繊維製造やロボット美容師への応用が期待される「ほぐし」を数学的に理解する研究成果を発表 Researchers develop a mathematical understanding of detangling that could be used for textile manufacturing, robotic hairdressers
2022-04-13 ハーバード大学
・Mahadevan氏と共著者のThomas Plumb Reyes氏、Nicholas Charles氏は、Soft Matter誌に掲載された新しい論文で、櫛でとかすことの数学について調べ、なぜ多くの人が使うブラッシング技術が繊維の束をほぐす最も有効な方法であるのかを説明しています。

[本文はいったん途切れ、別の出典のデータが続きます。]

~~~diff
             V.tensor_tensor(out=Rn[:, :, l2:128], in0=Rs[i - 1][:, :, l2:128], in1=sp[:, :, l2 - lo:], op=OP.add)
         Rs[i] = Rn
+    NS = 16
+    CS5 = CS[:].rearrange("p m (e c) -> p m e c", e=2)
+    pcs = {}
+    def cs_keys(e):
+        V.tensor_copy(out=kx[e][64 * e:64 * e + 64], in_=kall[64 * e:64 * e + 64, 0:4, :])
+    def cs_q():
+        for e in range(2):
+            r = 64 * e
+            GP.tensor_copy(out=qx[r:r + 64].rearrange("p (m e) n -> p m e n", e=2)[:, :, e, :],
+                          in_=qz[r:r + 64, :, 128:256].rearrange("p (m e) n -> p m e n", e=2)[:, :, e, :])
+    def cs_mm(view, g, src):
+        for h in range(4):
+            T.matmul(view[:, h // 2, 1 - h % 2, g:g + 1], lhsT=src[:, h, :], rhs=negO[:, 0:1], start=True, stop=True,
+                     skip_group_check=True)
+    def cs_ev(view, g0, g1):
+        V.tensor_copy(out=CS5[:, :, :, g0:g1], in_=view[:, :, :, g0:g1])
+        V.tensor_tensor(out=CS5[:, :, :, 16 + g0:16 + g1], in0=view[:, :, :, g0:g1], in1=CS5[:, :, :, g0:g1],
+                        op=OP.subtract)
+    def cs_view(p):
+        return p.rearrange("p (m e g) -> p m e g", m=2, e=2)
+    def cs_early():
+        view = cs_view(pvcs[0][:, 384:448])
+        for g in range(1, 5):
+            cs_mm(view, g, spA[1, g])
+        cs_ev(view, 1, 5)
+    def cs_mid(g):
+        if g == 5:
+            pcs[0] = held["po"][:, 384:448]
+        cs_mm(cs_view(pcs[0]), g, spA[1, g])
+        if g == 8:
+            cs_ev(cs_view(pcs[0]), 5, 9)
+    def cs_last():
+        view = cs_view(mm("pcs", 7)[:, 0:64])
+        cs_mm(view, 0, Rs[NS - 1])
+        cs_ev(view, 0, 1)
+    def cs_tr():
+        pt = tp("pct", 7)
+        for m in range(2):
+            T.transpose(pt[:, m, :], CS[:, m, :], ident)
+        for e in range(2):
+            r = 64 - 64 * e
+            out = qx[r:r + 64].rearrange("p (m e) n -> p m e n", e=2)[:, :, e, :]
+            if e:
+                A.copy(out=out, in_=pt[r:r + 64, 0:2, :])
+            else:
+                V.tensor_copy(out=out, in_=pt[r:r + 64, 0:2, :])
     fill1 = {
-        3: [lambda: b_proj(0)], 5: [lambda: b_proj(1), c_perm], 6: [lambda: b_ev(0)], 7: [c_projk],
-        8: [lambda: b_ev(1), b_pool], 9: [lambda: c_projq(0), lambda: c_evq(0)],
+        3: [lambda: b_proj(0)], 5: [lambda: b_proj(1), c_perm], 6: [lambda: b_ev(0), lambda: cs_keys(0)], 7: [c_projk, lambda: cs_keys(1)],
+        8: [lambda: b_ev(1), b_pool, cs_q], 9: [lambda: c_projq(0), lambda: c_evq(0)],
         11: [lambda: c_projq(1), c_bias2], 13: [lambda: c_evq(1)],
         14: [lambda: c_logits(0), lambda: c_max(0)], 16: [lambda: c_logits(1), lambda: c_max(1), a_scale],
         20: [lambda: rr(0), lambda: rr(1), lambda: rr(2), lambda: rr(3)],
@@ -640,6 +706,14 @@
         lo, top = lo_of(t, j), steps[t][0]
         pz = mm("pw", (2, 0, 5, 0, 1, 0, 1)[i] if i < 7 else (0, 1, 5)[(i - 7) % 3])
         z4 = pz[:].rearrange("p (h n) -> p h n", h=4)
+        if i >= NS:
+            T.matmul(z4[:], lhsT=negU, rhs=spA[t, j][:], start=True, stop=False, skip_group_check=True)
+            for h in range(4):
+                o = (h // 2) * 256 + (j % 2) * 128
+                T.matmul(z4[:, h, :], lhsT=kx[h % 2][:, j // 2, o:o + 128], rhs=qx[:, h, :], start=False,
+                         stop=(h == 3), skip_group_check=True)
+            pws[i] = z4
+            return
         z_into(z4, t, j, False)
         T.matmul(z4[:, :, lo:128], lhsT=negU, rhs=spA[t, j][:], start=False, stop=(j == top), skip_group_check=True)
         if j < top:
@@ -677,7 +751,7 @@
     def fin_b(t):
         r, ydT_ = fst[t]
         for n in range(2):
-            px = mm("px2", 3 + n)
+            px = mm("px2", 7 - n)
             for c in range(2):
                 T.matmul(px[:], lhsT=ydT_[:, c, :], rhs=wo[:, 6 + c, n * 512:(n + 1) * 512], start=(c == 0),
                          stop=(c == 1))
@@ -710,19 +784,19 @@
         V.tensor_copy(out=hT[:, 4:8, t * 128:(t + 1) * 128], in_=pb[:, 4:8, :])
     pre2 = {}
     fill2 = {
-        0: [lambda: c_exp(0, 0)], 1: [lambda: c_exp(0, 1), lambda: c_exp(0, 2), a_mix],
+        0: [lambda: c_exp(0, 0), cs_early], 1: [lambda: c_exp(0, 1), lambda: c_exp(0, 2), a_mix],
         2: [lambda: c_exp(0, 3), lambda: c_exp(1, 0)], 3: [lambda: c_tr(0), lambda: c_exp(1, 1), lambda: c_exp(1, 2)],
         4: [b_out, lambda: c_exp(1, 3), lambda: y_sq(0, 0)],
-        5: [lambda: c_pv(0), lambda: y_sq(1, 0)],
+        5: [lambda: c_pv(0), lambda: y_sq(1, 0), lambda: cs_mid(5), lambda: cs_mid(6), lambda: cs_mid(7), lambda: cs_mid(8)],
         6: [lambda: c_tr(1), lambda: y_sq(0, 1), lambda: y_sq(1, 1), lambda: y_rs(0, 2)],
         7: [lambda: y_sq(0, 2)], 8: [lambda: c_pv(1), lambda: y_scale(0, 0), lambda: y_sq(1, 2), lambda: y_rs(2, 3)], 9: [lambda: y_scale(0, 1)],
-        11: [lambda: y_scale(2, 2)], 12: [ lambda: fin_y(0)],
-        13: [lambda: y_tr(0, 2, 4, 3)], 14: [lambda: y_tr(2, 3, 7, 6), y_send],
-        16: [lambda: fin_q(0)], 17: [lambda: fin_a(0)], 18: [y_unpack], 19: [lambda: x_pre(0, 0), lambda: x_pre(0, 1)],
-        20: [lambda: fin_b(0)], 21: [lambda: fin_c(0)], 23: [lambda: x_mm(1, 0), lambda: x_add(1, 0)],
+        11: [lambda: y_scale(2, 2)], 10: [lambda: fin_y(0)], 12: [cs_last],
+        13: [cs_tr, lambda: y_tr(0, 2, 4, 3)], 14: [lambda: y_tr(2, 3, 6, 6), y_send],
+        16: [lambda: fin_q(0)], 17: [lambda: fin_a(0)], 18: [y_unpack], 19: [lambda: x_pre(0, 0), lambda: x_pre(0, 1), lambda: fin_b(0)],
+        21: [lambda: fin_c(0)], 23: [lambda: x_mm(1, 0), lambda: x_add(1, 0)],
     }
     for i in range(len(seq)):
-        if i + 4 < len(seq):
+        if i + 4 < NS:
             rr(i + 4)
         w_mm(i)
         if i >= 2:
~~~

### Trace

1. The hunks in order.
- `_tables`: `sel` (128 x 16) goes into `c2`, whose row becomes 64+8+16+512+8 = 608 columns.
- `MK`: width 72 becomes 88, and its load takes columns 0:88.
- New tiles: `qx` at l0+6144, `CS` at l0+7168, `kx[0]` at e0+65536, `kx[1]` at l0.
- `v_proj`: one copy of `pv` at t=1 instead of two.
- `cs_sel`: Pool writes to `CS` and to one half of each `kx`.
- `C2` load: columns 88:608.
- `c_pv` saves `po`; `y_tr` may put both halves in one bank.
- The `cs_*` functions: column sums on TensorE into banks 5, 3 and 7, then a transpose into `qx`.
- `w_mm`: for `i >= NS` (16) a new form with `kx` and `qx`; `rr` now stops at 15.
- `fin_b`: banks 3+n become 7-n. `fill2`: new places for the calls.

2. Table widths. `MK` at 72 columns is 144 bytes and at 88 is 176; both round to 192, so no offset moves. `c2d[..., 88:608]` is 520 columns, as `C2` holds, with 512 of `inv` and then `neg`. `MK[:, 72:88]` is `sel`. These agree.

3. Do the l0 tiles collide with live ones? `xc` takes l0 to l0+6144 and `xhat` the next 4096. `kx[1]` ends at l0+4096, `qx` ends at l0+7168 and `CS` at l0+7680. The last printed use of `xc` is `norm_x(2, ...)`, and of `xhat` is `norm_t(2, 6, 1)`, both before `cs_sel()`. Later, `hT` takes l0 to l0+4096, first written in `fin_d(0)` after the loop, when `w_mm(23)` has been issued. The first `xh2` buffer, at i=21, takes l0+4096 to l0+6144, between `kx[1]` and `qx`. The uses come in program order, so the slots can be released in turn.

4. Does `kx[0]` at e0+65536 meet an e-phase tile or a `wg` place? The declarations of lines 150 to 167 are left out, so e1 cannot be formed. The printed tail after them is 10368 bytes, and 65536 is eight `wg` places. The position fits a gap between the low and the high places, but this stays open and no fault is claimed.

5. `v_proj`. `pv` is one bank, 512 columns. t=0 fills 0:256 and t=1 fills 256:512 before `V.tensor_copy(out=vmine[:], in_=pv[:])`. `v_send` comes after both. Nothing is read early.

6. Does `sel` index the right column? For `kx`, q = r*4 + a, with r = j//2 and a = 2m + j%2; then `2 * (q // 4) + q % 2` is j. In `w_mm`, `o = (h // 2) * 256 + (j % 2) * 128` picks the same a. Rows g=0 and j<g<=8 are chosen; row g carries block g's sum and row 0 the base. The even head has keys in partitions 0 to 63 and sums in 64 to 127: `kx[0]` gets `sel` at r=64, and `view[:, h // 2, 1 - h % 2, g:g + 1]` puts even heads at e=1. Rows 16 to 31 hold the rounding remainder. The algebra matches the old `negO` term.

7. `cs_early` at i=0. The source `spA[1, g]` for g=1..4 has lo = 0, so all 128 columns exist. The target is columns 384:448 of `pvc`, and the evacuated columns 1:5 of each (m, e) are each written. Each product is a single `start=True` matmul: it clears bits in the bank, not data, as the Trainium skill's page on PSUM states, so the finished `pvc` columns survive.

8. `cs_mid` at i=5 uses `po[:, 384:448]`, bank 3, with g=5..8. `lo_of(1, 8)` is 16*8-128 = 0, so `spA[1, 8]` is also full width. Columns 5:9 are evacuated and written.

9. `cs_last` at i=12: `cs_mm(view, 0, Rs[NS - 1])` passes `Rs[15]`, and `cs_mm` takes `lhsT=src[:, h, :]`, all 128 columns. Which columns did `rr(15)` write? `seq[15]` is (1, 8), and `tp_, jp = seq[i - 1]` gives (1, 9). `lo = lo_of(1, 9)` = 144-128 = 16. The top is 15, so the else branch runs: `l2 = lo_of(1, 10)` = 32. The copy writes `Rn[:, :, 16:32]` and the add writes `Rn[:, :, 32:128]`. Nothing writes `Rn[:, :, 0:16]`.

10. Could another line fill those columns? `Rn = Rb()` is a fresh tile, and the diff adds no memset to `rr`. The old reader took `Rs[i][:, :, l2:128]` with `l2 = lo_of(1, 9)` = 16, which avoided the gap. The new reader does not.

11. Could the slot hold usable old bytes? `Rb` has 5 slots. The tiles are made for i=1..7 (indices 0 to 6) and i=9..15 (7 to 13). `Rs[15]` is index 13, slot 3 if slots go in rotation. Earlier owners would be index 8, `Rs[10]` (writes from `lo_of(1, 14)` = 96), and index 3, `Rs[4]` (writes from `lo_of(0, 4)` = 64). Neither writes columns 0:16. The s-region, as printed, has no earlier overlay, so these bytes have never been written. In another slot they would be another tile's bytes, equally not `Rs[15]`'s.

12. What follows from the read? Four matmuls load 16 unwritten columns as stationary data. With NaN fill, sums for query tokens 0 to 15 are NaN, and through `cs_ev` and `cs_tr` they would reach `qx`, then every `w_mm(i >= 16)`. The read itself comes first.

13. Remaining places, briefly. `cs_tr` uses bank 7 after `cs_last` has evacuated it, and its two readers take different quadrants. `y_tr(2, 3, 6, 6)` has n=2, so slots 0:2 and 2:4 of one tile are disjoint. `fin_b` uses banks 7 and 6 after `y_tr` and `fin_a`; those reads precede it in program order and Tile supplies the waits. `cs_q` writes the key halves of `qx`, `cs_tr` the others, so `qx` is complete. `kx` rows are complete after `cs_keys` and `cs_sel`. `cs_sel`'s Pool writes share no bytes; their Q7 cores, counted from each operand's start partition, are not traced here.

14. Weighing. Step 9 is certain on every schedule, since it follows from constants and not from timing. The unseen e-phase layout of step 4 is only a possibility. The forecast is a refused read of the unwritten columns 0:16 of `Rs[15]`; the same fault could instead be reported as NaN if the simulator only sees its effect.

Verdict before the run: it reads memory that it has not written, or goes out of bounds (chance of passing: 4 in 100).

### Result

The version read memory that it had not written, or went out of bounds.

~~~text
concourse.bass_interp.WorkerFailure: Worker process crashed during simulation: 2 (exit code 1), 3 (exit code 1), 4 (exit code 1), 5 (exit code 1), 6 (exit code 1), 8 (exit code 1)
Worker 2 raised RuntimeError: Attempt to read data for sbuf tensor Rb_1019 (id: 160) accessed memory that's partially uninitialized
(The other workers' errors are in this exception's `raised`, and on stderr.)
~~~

・髪をとかすには、相互作用する弾性フィラメントの束として定義される、集合的なカールのトポロジーのもつれを払いのけることが含まれます。実験と計算を組み合わせて、トポロジー、幾何学、力学を自然に結びつけるこの問題を研究しました。
<関連情報>
- https://www.seas.harvard.edu/news/2022/04/tear-free-brushing-all-you-need-math
- https://pubs.rsc.org/en/Content/ArticleLanding/2022/SM/D1SM01533H
二重らせんを解く Combing a double helix
Thomas B. Plumb-Reyes, Nicholas Charles and L. Mahadevan
Soft Matter First published:22 Mar 2022
DOIhttps://doi.org/10.1039/D1SM01533H
Abstract
Combing hair involves brushing away the topological tangles in a collective curl, defined as a bundle of interacting elastic filaments. Using a combination of experiment and computation, we study this problem that naturally links topology, geometry and mechanics. Observations show that the dominant interactions in hair are those of a two-body nature, corresponding to a braided homochiral double helix. This minimal model allows us to study the detangling of an elastic double helix driven by a single stiff tine that moves along it and leaves two untangled filaments in its wake. Our results quantify how the mechanics of detangling correlates with the dynamics of a topological quantity, the link density, that propagates ahead of the tine and flows out the free end as a link current. This in turn provides a measure of the maximum characteristic length of a single combing stroke in the many-body problem on a head of hair, producing an optimal combing strategy that balances trade-offs between comfort, efficiency and speed of combing in hair curls of varying geometrical and topological complexity.